Kafka e o seu mestre

Data 16/02/2017 17:42:15 | Tópico: Crónicas

Finalmente, ontem percebi a analogia Saramago/Kafka, após terminar de ler o livro "O processo". Parece que Saramago aprendeu uma ou duas coisas com o senhor da república checa, e isso tornou-se para mim evidente após o primeiro livro que li de Kafka. Quanto a Saramago, sou um bom leitor. Não ávido, mas já li cinco dos seus livros para me inteirar do seu estilo e perceber a sua dinâmica narrativa. Quanto a Kafka, é-me praticamente desconhecido, e é engraçado que tenho o livro "Metamorfose" guardado há uns anos, e comecei a lê-lo várias vezes sem nunca conseguir terminá-lo. Há algo de estranho naquela história... Sinto que todo o ambiente cria em mim sentimentos de repulsa, que gradualmente se transformam em tédio, e não sou capaz de terminar. A história conheço-a, pelo menos os seus pontos principais, e por isso me despertou a atenção, mas ao lê-lo parece que sinto a atmosfera sufocante que o personagem deve ter sentido (que, aliás, acho que é coisa recorrente nas suas obras), e, no meio do absurdo catalisador do resto do relato, existe uma realidade caótica e transversal, que, devidamente analisada, se poderia transpor para as malhas do plausível e ensinar-nos alguma coisa.

Este é, quanto a mim, o ponto análogo entre Kafka/Saramago. Utilizar como catalisador algo absurdo e transformá-lo numa coisa plausível e susceptível de levar ao leitor uma mensagem, mais ou menos codificada. "O caos é uma ordem por decifrar", num romance em que aparentemente um homem descobre outro totalmente igual a si. "Se podes olhar vê. Se podes ver repara.", num romance onde o mundo é, aparentemente, assolado por uma epidemia de cegueira. "Conheces o nome que te deram.
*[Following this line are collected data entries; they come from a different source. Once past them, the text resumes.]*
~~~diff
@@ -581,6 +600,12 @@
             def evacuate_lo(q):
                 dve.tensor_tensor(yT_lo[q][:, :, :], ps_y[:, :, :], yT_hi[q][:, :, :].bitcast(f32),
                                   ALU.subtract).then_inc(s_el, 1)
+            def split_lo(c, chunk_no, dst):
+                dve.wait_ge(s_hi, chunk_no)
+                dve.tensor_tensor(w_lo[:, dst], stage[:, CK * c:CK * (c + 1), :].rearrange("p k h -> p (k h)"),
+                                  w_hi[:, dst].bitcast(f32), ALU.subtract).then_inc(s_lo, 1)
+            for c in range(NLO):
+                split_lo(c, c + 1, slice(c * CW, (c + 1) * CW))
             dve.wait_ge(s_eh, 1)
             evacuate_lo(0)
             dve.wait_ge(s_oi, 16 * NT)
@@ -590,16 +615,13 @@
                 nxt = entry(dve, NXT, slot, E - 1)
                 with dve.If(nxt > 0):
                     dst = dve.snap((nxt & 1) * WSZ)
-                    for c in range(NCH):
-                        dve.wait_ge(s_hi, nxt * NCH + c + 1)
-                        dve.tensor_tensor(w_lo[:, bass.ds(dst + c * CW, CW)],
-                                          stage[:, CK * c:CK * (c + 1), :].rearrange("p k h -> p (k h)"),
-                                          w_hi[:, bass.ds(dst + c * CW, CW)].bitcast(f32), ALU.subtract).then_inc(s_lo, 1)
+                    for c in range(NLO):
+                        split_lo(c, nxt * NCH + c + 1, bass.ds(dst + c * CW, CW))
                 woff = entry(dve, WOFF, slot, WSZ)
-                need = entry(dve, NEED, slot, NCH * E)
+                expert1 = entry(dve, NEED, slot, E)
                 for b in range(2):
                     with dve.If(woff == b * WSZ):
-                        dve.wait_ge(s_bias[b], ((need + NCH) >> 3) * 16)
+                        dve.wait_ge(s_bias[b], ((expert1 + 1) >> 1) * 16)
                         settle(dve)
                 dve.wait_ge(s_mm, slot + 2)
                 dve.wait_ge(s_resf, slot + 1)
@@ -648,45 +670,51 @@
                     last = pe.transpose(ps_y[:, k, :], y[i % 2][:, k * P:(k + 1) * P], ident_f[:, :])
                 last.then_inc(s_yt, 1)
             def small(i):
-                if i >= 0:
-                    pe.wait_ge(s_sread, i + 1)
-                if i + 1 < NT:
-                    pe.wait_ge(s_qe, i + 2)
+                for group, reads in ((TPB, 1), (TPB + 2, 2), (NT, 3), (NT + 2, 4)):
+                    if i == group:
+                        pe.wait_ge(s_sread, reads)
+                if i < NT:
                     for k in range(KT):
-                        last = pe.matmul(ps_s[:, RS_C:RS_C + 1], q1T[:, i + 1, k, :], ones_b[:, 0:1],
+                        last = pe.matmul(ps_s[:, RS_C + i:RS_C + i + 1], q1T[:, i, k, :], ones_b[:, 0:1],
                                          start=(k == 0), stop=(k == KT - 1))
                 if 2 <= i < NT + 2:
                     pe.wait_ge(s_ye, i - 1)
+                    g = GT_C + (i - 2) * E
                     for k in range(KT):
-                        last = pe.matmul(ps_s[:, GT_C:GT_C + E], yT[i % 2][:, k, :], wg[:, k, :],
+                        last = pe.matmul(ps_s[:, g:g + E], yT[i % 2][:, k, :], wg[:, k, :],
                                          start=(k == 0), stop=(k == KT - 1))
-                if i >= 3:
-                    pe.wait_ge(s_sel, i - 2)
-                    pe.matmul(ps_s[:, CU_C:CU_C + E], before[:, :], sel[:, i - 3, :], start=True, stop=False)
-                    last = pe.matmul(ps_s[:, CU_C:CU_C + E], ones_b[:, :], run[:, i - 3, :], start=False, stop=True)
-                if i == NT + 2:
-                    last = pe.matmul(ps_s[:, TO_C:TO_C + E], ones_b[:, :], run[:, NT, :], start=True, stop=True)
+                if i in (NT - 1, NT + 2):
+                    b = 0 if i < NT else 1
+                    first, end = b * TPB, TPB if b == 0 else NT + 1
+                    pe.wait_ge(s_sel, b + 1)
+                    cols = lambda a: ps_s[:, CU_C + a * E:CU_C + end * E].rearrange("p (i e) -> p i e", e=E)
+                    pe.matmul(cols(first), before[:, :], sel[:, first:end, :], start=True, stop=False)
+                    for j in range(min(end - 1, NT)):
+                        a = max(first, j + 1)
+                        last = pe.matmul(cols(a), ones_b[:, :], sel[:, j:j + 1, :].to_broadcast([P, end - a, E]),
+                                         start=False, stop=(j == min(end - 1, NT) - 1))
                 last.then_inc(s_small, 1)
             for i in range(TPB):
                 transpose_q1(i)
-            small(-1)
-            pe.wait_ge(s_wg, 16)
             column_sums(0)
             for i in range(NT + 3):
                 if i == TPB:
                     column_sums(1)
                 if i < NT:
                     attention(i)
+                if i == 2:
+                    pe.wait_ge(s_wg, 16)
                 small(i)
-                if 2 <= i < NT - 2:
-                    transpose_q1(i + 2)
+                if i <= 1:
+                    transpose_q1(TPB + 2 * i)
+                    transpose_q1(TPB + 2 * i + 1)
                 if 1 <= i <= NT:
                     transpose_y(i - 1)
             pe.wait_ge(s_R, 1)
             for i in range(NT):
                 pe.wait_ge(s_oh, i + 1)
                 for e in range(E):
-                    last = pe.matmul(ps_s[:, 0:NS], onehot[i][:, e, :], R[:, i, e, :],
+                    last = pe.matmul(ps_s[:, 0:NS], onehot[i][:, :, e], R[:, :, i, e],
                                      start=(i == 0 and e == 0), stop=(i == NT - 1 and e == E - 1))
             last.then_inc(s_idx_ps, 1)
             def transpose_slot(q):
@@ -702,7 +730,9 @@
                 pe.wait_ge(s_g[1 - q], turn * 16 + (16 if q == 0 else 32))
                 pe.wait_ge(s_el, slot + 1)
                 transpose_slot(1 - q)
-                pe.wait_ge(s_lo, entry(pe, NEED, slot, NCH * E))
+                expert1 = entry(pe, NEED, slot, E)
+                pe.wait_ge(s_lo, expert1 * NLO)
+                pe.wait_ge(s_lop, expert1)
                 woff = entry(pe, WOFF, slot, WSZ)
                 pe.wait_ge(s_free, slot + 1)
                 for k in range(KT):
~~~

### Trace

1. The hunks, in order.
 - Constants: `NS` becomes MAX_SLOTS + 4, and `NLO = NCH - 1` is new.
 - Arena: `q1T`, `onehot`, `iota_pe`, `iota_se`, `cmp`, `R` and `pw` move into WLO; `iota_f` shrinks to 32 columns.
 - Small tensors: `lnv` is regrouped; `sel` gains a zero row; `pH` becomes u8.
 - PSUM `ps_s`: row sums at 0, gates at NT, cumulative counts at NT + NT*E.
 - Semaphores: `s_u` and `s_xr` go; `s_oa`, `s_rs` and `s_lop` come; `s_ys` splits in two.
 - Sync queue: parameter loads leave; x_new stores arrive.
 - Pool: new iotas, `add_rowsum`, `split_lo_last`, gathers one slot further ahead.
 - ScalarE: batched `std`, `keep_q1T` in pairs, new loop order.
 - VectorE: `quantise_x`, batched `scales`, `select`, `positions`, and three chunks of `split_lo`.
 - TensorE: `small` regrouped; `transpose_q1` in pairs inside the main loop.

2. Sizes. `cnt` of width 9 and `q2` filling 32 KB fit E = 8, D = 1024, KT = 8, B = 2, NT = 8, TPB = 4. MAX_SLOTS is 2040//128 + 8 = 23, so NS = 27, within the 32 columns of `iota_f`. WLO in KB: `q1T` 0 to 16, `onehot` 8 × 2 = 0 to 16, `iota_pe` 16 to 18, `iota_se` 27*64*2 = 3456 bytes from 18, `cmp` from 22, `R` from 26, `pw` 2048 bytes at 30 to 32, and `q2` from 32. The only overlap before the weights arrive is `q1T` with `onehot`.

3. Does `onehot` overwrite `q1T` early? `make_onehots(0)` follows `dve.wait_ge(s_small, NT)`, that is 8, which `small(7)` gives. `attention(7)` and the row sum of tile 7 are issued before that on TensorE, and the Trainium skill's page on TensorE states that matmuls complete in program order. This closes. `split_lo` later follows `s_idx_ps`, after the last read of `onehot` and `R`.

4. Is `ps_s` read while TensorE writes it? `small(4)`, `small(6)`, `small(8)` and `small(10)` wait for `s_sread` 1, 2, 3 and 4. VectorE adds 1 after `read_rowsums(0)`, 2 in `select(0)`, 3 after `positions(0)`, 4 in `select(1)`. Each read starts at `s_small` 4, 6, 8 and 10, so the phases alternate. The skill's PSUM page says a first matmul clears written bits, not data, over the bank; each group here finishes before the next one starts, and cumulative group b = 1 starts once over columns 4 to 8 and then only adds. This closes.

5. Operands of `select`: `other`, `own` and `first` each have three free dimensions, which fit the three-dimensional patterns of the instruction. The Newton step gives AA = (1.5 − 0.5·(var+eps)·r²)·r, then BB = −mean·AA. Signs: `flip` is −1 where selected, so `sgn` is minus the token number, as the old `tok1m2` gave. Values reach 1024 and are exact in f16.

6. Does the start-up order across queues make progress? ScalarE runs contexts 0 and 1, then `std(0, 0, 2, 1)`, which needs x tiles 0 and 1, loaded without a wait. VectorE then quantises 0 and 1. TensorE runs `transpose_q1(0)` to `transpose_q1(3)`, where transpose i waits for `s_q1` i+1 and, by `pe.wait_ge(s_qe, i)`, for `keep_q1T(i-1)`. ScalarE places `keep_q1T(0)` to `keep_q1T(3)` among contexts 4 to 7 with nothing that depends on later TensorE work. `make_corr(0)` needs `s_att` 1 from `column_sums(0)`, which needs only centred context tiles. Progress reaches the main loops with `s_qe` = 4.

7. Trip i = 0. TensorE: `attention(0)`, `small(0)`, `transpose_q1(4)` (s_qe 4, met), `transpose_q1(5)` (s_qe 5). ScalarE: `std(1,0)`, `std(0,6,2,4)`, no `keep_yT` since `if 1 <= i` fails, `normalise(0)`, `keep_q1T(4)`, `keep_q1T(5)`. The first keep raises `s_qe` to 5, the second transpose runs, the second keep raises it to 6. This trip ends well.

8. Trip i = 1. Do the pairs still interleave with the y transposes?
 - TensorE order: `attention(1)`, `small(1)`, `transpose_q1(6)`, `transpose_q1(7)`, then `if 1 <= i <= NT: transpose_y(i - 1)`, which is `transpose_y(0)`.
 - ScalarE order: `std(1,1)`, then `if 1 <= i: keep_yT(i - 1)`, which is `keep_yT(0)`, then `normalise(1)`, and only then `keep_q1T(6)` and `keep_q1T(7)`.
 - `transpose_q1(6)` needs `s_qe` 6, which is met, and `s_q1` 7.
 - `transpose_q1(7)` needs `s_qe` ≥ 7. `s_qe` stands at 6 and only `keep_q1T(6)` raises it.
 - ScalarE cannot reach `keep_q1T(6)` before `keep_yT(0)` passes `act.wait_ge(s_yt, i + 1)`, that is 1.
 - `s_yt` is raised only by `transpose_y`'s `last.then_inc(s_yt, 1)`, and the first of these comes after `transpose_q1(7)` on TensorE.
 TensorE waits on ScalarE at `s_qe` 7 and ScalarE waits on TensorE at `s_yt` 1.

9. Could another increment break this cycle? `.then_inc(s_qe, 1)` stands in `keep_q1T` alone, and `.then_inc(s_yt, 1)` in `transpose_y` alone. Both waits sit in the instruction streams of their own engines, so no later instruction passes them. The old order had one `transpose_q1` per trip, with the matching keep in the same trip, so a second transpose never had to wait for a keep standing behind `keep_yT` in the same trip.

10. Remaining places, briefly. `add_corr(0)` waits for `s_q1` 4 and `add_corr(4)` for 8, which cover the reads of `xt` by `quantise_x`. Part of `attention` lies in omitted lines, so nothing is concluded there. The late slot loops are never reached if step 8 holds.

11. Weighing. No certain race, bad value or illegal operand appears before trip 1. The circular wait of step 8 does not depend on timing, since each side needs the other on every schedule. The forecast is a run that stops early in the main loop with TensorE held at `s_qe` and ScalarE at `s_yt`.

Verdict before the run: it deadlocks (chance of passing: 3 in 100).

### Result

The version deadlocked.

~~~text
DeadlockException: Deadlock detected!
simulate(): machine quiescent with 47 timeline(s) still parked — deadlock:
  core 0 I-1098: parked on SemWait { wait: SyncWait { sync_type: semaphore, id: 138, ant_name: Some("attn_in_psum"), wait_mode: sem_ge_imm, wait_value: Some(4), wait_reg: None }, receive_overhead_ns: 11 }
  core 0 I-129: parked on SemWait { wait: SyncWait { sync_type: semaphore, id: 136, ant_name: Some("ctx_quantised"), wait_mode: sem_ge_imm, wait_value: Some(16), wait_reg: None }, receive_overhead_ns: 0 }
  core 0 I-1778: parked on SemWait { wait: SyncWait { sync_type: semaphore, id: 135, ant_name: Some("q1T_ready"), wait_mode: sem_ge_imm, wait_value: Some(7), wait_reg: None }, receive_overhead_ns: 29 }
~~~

Não conheces o nome que tens.", num romance em que o personagem principal tem a obsessão de coleccionar identidades. Nestes mundos muito próprios Saramago criou como que um reflexo grotesco da nossa vida.

O título pode ser estranho. É. Porque é absurdo. Mas quer dizer que, julgo eu, se Kakfa tivesse tido tempo, poderia ter também criado o legado que Saramago deixou, tão vasto e intemporal. Como infelizmente não teve, terá como seu mestre o homem Português que elevou um pouco mais a literatura do seu país, onde quer que estejam. Talvez, na utopia que cada um almejava, que, pelo visto, descobri serem parecidas.